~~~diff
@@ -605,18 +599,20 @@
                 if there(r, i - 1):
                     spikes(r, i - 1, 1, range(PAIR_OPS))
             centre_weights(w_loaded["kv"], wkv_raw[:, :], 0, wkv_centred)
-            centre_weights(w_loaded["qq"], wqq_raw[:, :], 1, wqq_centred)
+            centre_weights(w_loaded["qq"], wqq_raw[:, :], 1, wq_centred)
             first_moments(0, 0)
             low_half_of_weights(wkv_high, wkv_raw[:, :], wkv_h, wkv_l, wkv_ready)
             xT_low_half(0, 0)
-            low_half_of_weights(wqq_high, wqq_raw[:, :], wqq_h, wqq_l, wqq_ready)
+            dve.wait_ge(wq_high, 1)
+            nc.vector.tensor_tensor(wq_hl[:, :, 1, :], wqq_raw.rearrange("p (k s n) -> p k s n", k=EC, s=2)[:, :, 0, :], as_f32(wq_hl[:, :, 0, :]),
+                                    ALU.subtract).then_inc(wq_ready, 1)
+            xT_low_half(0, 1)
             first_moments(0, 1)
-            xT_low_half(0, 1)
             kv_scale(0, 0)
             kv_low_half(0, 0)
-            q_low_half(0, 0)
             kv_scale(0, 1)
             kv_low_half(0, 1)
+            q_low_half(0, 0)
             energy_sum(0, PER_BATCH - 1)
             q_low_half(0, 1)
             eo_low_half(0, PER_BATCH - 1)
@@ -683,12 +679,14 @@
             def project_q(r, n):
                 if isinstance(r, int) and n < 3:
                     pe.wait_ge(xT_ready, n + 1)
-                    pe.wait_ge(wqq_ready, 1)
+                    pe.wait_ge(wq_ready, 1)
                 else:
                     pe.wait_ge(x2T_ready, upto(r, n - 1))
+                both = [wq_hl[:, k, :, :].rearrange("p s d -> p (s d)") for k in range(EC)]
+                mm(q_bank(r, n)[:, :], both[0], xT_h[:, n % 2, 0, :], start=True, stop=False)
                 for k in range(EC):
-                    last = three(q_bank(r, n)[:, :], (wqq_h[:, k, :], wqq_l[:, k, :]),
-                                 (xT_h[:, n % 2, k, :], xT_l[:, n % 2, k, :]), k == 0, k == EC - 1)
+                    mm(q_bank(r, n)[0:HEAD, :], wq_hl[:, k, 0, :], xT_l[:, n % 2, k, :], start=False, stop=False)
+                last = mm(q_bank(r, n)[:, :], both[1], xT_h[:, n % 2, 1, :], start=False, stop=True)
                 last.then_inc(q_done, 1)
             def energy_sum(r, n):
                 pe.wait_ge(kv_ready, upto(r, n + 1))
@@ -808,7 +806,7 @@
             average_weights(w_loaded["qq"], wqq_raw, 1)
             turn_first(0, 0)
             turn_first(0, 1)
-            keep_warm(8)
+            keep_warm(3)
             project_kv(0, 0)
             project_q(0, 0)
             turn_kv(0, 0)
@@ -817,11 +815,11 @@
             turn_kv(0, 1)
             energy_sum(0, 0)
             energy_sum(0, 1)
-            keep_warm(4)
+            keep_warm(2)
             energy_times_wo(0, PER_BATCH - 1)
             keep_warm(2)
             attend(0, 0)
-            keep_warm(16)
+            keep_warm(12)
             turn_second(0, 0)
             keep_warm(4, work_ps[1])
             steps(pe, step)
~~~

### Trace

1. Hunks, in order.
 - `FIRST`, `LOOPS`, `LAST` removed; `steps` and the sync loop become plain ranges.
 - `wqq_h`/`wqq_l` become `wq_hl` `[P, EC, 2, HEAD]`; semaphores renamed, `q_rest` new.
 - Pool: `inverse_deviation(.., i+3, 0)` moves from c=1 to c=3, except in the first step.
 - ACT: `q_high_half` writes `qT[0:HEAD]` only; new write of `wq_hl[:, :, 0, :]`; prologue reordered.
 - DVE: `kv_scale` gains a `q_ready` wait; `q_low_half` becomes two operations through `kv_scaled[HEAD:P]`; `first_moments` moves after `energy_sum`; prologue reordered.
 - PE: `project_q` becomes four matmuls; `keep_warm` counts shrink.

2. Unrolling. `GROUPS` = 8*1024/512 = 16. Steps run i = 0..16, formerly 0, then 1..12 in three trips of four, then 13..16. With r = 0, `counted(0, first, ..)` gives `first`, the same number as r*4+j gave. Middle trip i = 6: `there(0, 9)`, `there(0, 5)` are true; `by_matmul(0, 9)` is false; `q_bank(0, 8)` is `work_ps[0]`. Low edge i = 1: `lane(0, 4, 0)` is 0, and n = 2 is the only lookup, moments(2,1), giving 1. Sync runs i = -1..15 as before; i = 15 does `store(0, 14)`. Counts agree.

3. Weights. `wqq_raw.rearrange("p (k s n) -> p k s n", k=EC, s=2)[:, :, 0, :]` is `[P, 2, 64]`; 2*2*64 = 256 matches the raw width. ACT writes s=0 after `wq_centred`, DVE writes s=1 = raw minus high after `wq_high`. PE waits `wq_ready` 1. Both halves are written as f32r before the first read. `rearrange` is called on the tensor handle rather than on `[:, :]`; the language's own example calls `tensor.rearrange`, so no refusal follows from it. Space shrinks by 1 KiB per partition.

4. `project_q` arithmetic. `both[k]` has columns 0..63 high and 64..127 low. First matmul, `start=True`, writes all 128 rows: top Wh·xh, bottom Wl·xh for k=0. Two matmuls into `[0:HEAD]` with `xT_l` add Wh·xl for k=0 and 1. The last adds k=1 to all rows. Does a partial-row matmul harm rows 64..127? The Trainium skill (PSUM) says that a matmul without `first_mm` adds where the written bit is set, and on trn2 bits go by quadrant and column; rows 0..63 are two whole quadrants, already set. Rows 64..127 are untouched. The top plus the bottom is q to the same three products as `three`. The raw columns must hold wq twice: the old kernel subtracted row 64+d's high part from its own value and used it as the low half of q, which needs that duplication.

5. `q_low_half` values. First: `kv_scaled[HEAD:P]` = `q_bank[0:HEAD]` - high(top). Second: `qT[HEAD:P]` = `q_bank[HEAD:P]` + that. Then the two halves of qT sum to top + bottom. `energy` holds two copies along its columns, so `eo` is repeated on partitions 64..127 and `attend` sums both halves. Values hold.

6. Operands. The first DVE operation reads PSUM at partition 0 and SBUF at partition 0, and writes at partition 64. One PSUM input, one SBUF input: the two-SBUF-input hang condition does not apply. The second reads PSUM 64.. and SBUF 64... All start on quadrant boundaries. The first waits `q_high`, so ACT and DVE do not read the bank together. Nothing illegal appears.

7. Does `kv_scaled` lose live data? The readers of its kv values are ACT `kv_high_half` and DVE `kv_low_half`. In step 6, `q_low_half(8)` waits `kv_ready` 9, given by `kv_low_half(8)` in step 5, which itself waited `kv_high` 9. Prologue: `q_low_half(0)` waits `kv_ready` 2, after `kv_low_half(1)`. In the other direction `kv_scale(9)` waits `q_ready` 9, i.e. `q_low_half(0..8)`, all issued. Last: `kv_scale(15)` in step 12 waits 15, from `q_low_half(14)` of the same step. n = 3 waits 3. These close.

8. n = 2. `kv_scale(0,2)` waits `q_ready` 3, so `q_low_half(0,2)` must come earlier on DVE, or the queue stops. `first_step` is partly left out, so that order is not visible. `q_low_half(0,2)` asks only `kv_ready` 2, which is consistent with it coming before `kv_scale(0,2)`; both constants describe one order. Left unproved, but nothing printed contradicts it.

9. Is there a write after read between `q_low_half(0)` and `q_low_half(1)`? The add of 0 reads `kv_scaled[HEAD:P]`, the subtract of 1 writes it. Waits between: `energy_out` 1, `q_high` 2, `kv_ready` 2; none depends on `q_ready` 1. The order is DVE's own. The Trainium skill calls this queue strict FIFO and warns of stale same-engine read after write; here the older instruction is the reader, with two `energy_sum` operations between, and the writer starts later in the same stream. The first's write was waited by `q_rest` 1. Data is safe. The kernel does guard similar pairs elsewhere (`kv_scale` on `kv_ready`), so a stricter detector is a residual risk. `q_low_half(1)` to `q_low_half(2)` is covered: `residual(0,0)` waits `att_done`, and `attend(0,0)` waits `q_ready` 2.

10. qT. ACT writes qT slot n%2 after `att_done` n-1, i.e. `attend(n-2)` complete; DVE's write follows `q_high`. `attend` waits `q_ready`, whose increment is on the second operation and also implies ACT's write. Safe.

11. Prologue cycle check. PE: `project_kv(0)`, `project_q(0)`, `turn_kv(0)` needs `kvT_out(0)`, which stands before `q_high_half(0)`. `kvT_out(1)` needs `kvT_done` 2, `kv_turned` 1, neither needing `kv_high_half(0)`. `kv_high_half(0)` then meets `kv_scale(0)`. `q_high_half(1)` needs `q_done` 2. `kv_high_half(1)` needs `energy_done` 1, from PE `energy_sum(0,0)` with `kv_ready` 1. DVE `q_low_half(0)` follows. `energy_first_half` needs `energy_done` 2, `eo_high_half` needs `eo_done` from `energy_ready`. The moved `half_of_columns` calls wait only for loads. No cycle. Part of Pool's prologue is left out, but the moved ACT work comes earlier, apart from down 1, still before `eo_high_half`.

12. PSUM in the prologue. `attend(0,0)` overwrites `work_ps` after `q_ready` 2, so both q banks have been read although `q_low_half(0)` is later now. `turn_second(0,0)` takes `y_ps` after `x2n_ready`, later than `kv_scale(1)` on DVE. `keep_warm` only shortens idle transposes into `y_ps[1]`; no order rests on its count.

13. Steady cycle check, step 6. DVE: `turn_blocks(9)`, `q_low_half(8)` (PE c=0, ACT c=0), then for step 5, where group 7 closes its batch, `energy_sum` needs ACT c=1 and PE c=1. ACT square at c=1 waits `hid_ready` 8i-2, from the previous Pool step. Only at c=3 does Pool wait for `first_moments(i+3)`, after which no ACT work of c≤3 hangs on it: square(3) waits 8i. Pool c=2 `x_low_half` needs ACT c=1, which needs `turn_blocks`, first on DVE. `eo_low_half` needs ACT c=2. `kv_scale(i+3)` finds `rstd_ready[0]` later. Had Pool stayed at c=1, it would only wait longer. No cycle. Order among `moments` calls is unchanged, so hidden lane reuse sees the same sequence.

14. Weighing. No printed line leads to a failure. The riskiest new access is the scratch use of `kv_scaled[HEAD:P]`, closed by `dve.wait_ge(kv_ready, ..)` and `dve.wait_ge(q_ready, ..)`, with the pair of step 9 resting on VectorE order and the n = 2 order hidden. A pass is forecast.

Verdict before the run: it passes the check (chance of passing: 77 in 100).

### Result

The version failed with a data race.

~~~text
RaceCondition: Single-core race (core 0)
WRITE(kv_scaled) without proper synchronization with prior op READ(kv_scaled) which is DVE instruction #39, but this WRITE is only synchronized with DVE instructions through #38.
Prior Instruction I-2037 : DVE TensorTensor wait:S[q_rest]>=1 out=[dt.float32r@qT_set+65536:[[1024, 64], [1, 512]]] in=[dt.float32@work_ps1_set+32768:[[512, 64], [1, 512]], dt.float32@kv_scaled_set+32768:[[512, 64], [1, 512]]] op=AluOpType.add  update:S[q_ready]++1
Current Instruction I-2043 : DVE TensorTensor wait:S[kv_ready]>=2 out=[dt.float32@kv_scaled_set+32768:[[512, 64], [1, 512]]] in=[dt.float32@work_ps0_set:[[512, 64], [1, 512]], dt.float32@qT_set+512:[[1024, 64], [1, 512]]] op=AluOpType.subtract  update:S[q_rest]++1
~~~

===

- ABOUT THIS TASK -
Please give an exact copy of the entries above, from the line with "The version failed with a data race." down to the line with "WRITE(kv_scaled) without proper", inclusive, and nothing else.

- TASK RESULT -
The version failed with a data race.

~~~text
RaceCondition: Single-core race (core 0)
WRITE(kv_scaled) without proper synchronization with prior op READ(kv_scaled) which is DVE instruction #39, but this WRITE is only synchronized with DVE instructions through #38.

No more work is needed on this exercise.